You have imagined all of this.  Do you feel just a little cramped and uncomfortable?  Would you have the energy to transform this place or even the will to leave it?  Only, I assure you, if you stayed here for a few days. Easier to simply ignore it; an option that gets more attractive over time; otherwise you must every day fight to change it, a thankless and tiresome task.  Even then its atmosphere will seep into you, those flickers of vital interest snuffed out and strangled by the routine chat about the weather, “our boys”, and the latest murder in the Sunday papers, which elicits the inevitable: “there are some cruel people about, aren’t there?”

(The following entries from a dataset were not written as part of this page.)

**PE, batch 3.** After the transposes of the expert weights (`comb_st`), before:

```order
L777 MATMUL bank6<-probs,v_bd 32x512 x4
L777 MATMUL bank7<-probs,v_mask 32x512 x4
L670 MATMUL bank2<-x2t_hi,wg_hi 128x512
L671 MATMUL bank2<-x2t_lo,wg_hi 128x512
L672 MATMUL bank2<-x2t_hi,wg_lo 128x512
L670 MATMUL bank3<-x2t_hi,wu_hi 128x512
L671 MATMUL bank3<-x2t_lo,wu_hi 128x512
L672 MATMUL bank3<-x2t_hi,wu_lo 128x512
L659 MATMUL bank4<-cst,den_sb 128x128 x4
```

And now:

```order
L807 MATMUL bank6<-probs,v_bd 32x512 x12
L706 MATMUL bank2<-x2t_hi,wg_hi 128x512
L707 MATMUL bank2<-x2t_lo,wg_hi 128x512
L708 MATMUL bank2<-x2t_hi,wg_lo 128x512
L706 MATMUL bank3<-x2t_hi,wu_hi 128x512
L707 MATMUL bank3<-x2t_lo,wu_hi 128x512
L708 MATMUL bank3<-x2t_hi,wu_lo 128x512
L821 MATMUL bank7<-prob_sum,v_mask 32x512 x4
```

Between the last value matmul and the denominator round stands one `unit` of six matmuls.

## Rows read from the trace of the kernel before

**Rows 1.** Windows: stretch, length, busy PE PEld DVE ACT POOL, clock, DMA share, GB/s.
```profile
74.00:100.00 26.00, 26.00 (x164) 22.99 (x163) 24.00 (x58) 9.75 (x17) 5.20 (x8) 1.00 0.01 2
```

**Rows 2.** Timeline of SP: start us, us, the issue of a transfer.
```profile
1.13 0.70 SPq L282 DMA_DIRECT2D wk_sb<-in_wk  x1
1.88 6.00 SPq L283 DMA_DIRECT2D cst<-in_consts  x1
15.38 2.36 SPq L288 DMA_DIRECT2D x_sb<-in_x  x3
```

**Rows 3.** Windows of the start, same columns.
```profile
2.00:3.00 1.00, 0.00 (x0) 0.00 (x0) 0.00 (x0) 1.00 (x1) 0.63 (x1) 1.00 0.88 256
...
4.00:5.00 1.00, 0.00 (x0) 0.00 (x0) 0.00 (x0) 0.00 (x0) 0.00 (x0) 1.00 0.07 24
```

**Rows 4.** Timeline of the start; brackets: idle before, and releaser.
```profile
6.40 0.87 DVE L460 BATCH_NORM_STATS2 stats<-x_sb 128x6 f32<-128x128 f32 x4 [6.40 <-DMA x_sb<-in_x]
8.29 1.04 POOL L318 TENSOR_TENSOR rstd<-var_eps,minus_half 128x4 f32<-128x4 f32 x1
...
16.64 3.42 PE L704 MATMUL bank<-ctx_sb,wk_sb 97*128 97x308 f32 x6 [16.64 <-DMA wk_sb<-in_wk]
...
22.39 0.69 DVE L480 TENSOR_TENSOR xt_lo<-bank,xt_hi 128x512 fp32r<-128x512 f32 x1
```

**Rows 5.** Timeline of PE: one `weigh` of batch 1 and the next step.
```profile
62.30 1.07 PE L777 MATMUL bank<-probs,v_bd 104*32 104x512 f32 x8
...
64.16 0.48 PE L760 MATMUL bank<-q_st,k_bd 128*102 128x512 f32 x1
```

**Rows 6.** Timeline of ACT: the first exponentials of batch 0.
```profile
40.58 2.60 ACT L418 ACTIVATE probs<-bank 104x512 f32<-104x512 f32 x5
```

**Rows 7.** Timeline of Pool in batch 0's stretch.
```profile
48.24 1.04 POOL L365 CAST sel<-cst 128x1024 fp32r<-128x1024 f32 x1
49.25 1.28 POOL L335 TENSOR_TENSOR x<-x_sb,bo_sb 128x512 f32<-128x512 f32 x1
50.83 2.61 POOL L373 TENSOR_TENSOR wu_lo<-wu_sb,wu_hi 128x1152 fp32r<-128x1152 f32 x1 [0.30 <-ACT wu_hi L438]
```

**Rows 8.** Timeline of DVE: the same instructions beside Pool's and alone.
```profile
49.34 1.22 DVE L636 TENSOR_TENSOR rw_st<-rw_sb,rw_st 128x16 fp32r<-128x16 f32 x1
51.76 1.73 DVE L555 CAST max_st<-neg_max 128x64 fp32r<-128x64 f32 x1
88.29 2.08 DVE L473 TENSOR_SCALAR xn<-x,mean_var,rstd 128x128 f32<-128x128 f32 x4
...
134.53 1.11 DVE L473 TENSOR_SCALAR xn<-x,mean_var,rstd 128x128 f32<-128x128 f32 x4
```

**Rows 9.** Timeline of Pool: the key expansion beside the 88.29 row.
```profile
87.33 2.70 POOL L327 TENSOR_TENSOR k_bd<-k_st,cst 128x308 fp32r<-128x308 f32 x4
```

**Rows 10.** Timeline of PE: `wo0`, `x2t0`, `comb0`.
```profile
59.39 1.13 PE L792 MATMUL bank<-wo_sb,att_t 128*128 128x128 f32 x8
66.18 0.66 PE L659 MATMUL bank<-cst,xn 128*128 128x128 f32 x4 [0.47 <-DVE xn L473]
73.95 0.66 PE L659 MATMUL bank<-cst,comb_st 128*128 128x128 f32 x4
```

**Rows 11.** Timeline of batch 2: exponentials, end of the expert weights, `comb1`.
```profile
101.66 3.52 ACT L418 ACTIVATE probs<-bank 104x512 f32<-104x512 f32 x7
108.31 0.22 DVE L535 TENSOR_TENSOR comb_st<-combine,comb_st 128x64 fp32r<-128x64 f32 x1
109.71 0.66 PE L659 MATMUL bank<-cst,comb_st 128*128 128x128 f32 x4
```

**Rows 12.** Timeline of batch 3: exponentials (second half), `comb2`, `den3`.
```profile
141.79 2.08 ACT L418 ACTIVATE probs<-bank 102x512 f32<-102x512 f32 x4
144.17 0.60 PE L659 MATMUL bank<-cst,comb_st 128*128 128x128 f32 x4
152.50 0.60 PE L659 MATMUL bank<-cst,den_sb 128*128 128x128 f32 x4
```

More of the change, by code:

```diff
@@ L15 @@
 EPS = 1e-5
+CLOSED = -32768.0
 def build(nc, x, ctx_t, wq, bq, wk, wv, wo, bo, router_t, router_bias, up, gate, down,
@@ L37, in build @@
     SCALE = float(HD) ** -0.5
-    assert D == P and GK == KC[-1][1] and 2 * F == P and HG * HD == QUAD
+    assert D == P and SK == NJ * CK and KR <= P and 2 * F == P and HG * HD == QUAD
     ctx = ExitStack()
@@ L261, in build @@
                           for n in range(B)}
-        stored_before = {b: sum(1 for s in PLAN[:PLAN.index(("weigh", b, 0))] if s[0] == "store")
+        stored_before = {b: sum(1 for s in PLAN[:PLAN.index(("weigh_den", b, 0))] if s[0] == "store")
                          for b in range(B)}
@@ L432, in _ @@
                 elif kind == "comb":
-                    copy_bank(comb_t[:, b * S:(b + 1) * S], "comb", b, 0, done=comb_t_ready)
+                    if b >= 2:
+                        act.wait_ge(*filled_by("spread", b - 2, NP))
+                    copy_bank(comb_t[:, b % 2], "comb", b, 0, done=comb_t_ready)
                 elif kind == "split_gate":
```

Miss Roach is a Londoner bombed out in the Blitz.  One would expect her to have at least a smidgen of sophistication.  Indeed, she works for a publisher, and is refined in a modest way, with a tiny bit of culture; the dandruff blowing off her employer’s shoulders.  She is quiet, polite, and well-dressed; just a little too reserved, a little too refined, in that strange way of servants and personal assistants; too buttoned up to let herself go, to have lots of boyfriends, and to be conspicuously loud in nights out with the girls.  Squashed tight inside the prejudices of her own social class she defends herself against the vulgar pleasures of life.  Unfortunately the Rosamund Team Rooms squashes her even tighter as she protects herself against the cheap bullying of a man she cannot abide.  Her isolation overwhelms her, and she is closed up inside herself.  She’d be all right if she had her own flat.  Protected from the force of communal banality and the coarseness of Mr Thwaites Enid could relax, and act without self-consciousness, and so be a tiny bit more expansive and alive.  But the German bombs have destroyed that; and she is forced to live with a group of strangers; all respectable and nondescript except for one who is a fool and a bully, and who bosses the guests about with his stupid witticisms, his sarcasm, and his ceaseless inanities.  She’d be all right if she didn’t have to listen to all of that all of the time.  Unfortunately Miss Roach is not strong enough to maintain her independence; unable to subdue Mr Thwaites she lets him provoke her, and thinks too much about his bombast which if she were more vital  she could ignore with disdain.  If only she had vivacity and charm she could treat him with indifference, or seduce him with her femininity; she could show him up as the fool that he really is.  These options are not open to Miss Roach.  Too reserved and small-minded she is not that much different from him; two fish caught in the same net...  It is the reason why she turns a silly fool into a tyrant, and allows him to rule the table that they share.  You are too weak Enid Roach!  As she herself recognises, when she recalls her awful schooldays and realises that they have returned.  Oh Enid!  If only you were just a little more interesting.  She is not, and the atmosphere of the Rosamund Tea Rooms overwhelms her. 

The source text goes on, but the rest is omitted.